Four patients in this patient material were subjected to negative laparotomies, and we analyzed differences, including in laboratory findings. No major differences were found between the groups, except that leucocyte count was higher for patients with intestinal ischemia, and the time to abdominal surgery tended to be longer for the patients with a negative laparotomy. Edwards et al. [27] concluded that no clinical, biochemical, or hematological marker has been shown to be discriminatory for ischemia, and plain radiography does not reliably diagnose mesenteric ischemia. Pathological laboratory findings such as elevated lactate are late presentations, as well as findings on CT such as mural enhancement and gas in the bowel wall. Larger studies are currently lacking to reliably advocate the routine clinical use of novel markers such as mucosal damage markers, e.g. intestinal fatty acid-binding protein [28].

It has been suggested that patients should undergo routine endoscopic examination of the colon early after bypass and when clinically indicated [29]. In the present study, almost half of the patients underwent coloscopy, most of them with diagnostic findings. However, both radiological and endoscopic investigations are time consuming. Patients with a high index of suspicion of the diagnosis should therefore be taken directly to intervention.

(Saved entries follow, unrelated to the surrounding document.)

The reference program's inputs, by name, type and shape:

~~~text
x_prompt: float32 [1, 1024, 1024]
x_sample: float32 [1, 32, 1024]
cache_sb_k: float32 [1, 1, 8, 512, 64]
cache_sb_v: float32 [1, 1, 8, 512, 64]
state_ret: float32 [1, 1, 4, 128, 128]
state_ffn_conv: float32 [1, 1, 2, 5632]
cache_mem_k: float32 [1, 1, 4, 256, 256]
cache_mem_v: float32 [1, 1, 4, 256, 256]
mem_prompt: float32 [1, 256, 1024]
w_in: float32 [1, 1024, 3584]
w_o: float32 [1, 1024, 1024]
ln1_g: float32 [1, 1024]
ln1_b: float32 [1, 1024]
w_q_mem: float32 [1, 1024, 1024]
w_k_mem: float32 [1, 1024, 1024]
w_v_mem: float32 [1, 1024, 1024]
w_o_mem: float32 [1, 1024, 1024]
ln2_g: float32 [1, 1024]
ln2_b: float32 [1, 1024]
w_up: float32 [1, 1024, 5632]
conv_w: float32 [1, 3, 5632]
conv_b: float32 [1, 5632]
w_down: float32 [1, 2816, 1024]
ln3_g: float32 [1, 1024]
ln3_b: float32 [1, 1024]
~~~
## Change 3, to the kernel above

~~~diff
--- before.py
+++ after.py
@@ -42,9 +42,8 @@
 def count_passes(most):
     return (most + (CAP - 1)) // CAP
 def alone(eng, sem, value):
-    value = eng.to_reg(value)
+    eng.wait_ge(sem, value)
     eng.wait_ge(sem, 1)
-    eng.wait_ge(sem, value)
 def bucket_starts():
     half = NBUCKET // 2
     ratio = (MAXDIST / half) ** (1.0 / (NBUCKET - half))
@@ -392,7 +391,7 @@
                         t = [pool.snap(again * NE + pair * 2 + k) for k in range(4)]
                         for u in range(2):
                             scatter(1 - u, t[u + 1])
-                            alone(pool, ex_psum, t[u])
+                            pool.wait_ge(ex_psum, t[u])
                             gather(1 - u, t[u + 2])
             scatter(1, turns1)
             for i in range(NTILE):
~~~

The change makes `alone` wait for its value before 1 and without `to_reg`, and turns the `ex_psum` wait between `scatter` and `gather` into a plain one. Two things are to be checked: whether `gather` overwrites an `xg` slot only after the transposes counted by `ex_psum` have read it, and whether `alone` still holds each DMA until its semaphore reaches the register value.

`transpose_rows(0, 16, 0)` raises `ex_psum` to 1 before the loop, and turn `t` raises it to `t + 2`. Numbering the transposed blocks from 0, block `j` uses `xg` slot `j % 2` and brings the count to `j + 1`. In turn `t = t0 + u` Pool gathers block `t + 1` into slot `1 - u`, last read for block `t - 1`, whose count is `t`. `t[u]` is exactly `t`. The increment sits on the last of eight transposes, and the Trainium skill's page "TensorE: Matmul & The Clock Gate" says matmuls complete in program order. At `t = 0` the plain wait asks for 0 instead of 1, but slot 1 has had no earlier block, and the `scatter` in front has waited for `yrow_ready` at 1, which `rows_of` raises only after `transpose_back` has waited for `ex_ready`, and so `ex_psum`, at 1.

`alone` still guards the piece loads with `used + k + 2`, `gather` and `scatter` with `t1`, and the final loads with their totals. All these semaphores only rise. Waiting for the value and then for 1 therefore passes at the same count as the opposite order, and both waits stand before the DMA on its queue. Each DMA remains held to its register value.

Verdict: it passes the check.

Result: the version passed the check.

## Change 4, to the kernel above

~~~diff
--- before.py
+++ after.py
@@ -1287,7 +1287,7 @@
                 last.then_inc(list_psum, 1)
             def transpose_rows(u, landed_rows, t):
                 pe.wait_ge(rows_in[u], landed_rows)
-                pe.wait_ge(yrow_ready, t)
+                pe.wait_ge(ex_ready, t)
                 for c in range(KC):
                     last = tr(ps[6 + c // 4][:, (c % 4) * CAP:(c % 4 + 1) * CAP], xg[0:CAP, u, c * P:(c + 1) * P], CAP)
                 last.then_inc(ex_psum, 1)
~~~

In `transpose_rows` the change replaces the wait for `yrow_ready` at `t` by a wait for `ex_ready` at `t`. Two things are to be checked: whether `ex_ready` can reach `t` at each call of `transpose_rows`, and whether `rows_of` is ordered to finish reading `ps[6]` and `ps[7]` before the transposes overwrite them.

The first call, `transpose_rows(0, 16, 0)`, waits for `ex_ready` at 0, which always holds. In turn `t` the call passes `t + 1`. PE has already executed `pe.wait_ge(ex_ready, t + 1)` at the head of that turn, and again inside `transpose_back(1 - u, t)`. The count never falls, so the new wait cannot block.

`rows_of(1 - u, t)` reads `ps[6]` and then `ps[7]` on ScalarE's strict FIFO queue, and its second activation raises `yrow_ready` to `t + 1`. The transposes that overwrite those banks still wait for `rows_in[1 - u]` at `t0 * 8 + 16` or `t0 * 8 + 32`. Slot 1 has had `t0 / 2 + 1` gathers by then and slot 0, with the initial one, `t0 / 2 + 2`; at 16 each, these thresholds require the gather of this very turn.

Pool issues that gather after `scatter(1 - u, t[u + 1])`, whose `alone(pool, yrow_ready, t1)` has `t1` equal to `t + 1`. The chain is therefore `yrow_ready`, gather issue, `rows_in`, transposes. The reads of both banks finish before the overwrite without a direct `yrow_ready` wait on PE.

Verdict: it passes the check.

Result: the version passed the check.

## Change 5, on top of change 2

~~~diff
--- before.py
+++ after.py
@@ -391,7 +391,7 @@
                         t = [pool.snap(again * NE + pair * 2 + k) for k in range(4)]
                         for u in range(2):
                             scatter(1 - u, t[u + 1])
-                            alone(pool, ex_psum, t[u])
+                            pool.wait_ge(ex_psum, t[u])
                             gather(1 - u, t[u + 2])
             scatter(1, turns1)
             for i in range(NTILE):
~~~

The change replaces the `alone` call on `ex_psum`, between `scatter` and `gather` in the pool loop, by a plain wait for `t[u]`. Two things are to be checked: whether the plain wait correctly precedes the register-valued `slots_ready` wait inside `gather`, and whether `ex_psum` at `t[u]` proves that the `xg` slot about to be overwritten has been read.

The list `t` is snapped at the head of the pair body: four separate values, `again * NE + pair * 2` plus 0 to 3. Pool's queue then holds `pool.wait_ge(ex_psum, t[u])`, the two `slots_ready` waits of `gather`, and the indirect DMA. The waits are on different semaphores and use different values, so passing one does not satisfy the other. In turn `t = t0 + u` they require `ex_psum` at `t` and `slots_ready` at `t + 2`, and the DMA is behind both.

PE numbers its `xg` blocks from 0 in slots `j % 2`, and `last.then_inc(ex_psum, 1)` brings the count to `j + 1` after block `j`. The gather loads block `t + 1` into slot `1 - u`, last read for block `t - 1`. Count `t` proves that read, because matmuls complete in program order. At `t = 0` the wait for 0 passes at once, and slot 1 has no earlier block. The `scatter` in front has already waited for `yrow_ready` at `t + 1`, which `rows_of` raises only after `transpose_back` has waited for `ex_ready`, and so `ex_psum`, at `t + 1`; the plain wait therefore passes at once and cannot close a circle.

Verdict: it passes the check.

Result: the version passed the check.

The incidence of intestinal ischemia after cardiac surgery varies in the literature. The findings of the present study are in line with the observation of Allen et al. [18]. It is worth noting that a decrease in the incidence was seen during our study period. There was no obvious specific change in postoperative care, but regarding preoperative status, fewer patients with one of the identified preoperative risk factors - cardiogenic shock – had been subjected to emergency cardiac surgery during the last years. Instead, these patients were preferentially managed with percutaneous coronary intervention. We believe that this could explain the lower incidence to some extent.

Some limitations that must be mentioned are those inherent in research based on large databases, including missing values and also a lack of warranted parameters, e.g. laboratory data. Since the diagnosis is infrequent, the numbers of patients with the complication are limited, which could mean that there is a risk of failing to identify parameters of importance.

Conclusions

We found intestinal ischemia after cardiac surgery to be an uncommon complication, but associated with a high mortality. In our struggle to find characteristics of patients at risk, we identified several risk factors, reflecting patients with a poor preoperative state and postoperative complications, including kidney failure, CVI, prolonged ventilator time, and the use of IABP. In future, we must continue our efforts to diagnose these patients earlier, to reduce mortality. The GICS score has proved to be a useful tool in this important task.